Beijing sacks officials amid fresh COVID-19 outbreak

By IANS | Published: June 15, 2020 12:06 PM2020-06-15T12:06:45+5:302020-06-15T12:25:32+5:30

Beijings municipal government has sacked a district chief and two other officials for not being able to prevent the ...

Beijing sacks officials amid fresh COVID-19 outbreak | Beijing sacks officials amid fresh COVID-19 outbreak

Beijing sacks officials amid fresh COVID-19 outbreak

Beijings municipal government has sacked a district chief and two other officials for not being able to prevent the fresh COVID-19 outbreak in the biggest wholesale food market of the Chinese capital, state media reported on Monday.

Deputy head of Fengtai district, Zhou Yuqing, was ousted from office for failing in his duty in prevention and control work, Efe news quoted the Beijing Daily as saying in a report.

Party secretary of Huaxiang town in Fengtai district, Wang Hua, and general manager of the Xinfadi Agricultural Products Wholesale Market Company, Zhang Yuelin, have also been removed.

State-run Xinhua news agency said that tests on 76,499 people were conducted on Sunday in the Chinese capital, resulting in 59 testing positive.

Health authorities in the capital reported on Monday 36 new confirmed cases on Sunday, the day 79 people were still receiving medical treatment, while seven asymptomatic cases were under observation after the outbreak was detected.

While the majority of new cases in China in recent months have involved those who tested positive after returning home from abroad, at the end of last week local authorities reported new cases with no recent travel history outside of Beijing after two months of no infections in the capital.

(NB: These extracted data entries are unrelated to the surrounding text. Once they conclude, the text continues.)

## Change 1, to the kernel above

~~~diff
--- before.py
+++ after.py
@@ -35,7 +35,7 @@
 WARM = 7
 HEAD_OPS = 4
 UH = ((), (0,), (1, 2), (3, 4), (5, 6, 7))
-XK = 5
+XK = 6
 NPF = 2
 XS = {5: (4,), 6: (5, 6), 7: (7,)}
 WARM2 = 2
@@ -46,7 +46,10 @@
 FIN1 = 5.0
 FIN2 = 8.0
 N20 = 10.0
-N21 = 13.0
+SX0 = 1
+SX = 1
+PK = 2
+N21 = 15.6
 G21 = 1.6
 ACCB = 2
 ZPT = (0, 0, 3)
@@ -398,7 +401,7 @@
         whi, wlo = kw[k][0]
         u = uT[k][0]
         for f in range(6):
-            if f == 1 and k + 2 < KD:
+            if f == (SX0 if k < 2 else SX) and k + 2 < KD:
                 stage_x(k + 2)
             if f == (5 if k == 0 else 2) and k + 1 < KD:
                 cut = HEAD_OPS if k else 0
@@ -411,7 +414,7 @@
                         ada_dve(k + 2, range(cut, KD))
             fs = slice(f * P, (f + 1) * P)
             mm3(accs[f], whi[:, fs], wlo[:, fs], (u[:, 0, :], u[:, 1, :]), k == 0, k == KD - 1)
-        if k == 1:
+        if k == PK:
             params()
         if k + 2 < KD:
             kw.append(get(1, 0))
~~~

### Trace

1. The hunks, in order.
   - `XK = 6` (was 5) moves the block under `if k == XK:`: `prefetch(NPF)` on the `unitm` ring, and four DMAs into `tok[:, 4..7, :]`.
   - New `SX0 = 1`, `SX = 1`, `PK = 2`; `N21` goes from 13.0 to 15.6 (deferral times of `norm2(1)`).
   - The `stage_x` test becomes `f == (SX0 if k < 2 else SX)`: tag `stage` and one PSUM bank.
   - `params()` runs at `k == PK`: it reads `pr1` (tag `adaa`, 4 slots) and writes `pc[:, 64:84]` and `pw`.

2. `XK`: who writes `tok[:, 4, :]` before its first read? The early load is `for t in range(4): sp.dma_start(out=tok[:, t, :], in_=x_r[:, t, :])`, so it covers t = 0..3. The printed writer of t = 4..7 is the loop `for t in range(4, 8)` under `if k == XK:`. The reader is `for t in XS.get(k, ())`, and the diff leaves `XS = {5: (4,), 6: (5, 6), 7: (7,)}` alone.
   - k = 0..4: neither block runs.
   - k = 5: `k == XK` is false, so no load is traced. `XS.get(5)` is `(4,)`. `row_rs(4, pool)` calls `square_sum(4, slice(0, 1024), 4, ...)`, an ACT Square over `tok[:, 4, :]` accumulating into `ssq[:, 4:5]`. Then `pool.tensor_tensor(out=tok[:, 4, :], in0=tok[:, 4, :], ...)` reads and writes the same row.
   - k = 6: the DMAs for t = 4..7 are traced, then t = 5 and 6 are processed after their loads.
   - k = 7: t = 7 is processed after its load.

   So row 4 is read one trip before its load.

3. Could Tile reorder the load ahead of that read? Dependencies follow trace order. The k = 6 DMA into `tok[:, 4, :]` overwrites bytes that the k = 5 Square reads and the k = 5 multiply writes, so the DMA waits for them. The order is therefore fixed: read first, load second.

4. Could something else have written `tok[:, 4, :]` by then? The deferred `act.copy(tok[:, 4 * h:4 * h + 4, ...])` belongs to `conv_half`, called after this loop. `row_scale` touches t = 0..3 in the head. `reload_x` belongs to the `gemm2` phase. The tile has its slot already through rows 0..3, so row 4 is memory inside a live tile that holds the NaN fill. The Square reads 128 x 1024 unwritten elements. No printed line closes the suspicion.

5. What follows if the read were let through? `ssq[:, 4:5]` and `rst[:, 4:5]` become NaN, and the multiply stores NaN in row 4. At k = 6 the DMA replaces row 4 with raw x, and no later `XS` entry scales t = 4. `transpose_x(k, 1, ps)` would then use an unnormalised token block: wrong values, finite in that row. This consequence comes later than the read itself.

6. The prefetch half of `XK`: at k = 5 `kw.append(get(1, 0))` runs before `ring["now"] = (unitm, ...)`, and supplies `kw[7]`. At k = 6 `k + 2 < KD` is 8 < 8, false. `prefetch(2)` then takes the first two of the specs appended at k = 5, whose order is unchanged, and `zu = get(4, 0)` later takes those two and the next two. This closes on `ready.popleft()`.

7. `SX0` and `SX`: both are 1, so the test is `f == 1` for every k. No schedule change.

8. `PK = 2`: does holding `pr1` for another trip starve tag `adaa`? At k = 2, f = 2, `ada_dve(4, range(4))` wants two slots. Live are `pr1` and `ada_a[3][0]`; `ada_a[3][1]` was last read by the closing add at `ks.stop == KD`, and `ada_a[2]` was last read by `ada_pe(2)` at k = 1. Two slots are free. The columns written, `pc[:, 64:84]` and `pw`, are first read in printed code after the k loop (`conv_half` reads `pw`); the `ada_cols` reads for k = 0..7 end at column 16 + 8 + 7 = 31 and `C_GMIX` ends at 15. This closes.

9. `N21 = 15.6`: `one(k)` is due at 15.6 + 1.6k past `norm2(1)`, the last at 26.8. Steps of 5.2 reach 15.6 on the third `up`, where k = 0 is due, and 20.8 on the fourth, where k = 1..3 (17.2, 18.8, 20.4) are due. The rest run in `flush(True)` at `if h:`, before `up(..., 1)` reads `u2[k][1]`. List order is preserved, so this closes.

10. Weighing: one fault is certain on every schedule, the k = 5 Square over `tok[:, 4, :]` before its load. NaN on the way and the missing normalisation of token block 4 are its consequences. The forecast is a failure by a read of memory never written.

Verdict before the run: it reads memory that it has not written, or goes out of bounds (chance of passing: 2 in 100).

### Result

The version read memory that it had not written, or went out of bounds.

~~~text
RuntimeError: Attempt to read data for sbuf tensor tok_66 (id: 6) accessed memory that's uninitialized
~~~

The novel coronavirus is believed to have originated at a market that sold wildlife in Hubei province's capital city of Wuhan last December.

On Sunday night, municipal health authorities announced that eight new cases linked to the Xinfadi market were detected, with the market shut down on Saturday.

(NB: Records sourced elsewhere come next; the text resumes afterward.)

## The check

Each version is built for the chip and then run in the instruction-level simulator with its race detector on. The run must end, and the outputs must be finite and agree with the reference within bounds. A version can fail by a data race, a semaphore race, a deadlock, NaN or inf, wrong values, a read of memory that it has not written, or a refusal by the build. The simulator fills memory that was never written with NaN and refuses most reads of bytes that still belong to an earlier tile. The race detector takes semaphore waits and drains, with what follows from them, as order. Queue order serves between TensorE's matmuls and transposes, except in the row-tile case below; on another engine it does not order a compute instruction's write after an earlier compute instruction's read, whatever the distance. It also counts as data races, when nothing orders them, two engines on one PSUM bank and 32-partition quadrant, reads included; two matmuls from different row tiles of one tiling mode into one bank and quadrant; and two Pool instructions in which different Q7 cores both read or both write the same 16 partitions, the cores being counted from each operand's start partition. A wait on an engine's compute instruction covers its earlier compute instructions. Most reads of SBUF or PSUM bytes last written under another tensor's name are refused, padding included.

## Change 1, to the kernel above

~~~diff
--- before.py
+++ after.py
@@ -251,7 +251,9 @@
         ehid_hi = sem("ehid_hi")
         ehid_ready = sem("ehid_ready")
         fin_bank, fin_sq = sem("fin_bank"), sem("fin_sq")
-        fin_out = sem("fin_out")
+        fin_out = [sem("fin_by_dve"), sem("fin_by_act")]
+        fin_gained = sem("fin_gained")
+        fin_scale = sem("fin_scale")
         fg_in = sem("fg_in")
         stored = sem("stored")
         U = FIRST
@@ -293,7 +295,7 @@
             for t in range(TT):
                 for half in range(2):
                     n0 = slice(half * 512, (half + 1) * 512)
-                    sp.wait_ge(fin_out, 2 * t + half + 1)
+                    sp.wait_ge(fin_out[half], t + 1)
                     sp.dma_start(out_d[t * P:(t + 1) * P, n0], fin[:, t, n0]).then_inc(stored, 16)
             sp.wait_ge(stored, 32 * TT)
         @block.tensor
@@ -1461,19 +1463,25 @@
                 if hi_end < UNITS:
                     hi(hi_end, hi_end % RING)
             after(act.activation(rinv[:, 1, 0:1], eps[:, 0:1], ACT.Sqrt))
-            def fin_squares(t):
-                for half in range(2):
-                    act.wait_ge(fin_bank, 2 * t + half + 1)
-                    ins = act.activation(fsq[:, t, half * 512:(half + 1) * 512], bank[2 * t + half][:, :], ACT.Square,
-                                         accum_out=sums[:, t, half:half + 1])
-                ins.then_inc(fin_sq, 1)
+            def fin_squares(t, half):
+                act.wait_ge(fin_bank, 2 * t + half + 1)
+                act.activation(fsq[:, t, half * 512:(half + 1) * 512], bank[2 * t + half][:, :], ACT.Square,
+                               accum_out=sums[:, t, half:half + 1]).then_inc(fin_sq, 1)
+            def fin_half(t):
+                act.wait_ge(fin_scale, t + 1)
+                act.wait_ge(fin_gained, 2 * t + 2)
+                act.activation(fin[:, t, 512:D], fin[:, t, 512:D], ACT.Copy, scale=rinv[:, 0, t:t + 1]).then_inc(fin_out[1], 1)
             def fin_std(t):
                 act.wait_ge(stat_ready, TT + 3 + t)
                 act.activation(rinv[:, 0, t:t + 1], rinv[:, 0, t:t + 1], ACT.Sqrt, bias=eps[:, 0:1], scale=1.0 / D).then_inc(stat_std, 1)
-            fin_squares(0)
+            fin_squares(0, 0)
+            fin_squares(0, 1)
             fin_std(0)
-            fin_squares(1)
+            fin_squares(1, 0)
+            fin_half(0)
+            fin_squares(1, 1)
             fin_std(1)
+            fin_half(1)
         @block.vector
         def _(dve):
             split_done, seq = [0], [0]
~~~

Huaxiang in Fengtai raised its health emergency level to "high risk" making it the only area in China to have that level of emergency. Another six areas of the capital have raised their alert level to medium.

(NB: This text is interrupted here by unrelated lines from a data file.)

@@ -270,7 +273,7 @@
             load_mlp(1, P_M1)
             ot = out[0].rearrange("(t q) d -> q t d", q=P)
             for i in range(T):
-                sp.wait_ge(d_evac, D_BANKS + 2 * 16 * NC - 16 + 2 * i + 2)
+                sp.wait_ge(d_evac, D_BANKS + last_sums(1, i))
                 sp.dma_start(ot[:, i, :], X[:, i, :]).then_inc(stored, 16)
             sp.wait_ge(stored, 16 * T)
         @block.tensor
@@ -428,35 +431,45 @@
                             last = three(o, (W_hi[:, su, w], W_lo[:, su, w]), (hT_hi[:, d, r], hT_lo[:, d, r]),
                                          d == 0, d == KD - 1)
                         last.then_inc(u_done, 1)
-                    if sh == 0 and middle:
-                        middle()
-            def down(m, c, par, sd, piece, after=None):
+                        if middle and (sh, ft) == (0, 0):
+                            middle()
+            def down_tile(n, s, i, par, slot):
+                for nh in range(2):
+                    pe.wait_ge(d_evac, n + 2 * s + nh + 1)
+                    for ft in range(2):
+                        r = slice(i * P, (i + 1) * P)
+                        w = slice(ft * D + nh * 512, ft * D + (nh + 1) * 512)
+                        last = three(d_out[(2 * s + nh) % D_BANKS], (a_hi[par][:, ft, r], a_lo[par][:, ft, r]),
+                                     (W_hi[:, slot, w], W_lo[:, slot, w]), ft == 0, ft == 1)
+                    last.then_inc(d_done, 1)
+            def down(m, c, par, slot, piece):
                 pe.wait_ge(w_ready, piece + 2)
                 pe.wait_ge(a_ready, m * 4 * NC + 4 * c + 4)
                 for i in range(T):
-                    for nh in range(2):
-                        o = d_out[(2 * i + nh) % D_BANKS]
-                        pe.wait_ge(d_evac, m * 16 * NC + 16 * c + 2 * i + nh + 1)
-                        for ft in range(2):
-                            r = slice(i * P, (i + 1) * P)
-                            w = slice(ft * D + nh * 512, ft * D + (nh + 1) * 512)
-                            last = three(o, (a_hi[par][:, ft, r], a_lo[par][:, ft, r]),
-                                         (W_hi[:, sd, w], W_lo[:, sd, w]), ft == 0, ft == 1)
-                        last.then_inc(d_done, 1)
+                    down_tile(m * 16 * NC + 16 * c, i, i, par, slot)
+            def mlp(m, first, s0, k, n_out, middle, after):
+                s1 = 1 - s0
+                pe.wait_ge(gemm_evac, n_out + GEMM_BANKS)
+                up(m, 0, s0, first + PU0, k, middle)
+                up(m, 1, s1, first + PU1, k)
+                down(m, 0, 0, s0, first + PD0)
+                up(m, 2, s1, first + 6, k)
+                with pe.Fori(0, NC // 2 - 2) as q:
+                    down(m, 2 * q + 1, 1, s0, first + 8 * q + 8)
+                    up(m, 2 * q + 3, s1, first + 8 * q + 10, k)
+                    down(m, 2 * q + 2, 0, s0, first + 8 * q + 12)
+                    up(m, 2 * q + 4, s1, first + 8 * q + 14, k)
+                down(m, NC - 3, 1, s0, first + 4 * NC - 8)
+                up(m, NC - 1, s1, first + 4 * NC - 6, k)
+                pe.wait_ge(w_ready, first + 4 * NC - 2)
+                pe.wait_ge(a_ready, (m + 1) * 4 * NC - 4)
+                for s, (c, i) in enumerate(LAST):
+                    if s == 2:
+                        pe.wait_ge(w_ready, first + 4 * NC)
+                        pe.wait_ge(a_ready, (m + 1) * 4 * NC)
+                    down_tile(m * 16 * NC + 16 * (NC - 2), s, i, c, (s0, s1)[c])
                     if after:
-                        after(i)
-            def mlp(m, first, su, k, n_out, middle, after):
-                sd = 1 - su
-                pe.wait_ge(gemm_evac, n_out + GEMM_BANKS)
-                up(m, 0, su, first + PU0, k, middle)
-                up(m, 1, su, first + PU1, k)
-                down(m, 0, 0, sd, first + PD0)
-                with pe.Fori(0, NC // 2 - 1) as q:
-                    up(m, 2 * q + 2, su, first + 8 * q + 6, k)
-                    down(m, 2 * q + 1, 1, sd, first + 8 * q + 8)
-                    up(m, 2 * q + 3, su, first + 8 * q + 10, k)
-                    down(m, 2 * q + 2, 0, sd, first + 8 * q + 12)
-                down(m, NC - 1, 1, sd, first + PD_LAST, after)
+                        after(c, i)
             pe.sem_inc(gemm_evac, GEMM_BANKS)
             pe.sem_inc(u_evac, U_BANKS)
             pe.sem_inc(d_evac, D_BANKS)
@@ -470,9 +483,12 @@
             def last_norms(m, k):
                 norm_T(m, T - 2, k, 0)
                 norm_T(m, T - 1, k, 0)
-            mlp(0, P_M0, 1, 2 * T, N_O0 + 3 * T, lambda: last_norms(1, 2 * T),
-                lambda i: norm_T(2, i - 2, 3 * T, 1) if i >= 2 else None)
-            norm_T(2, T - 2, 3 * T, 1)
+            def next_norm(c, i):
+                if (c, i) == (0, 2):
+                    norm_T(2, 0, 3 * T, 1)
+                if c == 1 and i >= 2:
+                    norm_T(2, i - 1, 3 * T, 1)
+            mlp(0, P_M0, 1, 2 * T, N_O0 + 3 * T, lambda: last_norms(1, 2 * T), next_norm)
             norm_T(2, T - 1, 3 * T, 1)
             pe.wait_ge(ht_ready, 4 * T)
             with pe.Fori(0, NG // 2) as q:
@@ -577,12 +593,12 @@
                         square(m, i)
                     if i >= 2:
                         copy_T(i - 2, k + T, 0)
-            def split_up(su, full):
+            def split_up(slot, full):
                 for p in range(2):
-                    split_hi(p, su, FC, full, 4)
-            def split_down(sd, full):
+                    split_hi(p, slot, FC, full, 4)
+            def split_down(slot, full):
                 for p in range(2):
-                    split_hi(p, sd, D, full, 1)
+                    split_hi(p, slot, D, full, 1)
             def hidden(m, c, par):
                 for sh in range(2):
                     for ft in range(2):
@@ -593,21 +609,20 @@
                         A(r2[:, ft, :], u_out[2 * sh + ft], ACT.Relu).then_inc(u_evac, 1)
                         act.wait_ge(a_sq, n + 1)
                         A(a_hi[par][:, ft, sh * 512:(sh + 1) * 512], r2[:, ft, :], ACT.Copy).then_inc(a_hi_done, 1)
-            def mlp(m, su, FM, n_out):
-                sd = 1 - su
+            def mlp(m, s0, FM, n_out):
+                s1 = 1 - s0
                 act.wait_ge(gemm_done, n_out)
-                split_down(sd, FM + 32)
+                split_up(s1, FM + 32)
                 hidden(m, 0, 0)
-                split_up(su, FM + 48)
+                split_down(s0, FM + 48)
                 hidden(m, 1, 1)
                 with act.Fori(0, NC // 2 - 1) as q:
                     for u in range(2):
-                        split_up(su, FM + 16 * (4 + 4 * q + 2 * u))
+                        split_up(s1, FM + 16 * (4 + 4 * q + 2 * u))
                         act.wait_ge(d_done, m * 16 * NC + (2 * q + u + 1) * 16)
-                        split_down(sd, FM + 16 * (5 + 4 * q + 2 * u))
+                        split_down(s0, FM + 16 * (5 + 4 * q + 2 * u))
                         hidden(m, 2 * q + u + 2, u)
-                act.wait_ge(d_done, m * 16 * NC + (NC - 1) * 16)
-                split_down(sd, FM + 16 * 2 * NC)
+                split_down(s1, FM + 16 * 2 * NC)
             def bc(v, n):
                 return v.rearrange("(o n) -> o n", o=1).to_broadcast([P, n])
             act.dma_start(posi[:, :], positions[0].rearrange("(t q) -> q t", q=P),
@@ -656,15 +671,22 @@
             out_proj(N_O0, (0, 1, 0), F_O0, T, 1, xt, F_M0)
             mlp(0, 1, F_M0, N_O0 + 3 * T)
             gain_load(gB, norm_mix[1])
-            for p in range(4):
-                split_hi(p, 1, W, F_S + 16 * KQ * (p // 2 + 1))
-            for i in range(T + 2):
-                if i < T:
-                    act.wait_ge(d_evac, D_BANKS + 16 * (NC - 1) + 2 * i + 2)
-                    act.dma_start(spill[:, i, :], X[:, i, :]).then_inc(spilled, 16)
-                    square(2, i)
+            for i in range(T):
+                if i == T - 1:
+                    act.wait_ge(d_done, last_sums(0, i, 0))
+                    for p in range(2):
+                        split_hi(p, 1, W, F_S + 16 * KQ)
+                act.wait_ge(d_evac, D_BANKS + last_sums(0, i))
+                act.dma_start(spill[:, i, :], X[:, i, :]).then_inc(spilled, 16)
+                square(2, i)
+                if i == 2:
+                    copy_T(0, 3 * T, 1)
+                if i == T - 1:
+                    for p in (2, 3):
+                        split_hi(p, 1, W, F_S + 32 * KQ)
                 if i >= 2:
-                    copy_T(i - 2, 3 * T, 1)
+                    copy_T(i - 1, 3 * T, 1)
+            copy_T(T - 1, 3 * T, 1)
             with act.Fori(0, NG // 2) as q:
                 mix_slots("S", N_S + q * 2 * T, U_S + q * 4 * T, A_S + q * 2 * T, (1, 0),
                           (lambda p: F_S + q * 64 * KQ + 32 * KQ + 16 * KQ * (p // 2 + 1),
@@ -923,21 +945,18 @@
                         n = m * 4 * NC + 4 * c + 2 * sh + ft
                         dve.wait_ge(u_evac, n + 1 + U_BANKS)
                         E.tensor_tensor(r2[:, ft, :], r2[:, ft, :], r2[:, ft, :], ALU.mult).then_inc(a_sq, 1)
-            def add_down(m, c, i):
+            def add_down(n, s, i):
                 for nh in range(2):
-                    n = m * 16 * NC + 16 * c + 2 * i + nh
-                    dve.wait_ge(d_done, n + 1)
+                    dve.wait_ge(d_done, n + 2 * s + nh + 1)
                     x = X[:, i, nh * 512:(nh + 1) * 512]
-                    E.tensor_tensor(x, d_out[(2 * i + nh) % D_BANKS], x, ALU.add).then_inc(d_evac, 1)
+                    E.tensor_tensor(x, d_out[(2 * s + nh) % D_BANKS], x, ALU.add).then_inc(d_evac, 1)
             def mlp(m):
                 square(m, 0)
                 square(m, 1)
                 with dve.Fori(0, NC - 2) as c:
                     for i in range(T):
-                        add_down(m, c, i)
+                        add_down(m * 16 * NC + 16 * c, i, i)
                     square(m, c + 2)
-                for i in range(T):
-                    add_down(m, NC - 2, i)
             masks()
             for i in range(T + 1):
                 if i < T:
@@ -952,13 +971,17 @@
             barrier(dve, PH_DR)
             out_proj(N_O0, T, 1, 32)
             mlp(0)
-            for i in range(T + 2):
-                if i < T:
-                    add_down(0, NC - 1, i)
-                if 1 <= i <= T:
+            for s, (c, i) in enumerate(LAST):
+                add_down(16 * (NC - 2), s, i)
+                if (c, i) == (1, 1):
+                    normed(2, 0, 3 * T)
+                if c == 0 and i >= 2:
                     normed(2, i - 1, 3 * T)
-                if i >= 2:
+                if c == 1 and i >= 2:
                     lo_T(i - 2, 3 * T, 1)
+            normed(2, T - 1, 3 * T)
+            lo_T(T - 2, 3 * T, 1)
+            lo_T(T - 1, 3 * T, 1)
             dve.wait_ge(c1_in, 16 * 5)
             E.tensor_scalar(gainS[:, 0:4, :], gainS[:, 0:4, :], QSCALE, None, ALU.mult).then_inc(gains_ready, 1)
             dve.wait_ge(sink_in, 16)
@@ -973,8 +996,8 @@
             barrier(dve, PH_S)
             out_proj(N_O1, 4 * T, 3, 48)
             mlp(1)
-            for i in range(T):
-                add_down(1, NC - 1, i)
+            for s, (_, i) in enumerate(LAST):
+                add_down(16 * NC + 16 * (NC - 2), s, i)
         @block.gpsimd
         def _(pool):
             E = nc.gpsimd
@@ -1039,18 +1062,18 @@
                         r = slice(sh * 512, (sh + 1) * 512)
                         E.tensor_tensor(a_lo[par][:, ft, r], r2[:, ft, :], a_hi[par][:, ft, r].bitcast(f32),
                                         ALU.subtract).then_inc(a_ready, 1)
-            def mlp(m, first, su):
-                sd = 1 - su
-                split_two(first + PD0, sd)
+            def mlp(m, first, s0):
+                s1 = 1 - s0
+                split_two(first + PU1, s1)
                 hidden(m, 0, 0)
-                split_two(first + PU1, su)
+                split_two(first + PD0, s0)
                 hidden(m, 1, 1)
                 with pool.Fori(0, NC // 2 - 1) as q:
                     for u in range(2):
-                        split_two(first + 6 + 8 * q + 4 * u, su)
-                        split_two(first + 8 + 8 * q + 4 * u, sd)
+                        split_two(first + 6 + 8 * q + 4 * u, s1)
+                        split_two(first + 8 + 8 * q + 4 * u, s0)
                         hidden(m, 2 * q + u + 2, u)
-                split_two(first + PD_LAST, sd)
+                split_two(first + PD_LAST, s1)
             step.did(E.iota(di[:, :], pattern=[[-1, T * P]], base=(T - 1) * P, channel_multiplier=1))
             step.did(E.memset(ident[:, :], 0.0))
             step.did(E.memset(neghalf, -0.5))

The outbreak in the capital came after Beijing lowered its health emergency level from two to three on June 6.

The capital's main Xinfadi wholesale food market covers 112 hectares and has 1,500 employees, along with more than 4,000 stalls.

All staff and people who have had contact with the market should undergo testing in one of the 98 designated facilities in Beijing, which combined, can carry out more than 90,000 tests in a day.

The city has intensified inspection in the markets selling fresh produce such as frozen pork, beef, lamb and poultry products, and monitor other businesses such as supermarkets and restaurants to ensure produce is not contaminated.

Chinese Vice Premier Sun Chunlan on Sunday urged decisive measures to stop the spread of the fresh outbreak, along with strict epidemiological investigations and a comprehensive tracing to identify and control the source of infection.

Meanwhile, public health experts on Monday assured that the fresh outbreak in Beijing would not lead to a second wave of the epidemic in China, however they said that it was a warning to change the control policies in place.

On Monday the total active cases in China stood at 177 – two of them in critical condition – and some 83,181 cases have been reported in the country along with 4,634 deaths.

The fresh asymptomatic cases – which China does not count as confirmed – stood at 18, 11 of them imported. So far, there are 112 such cases under medical observation, of which 62 are people who came from outside the country.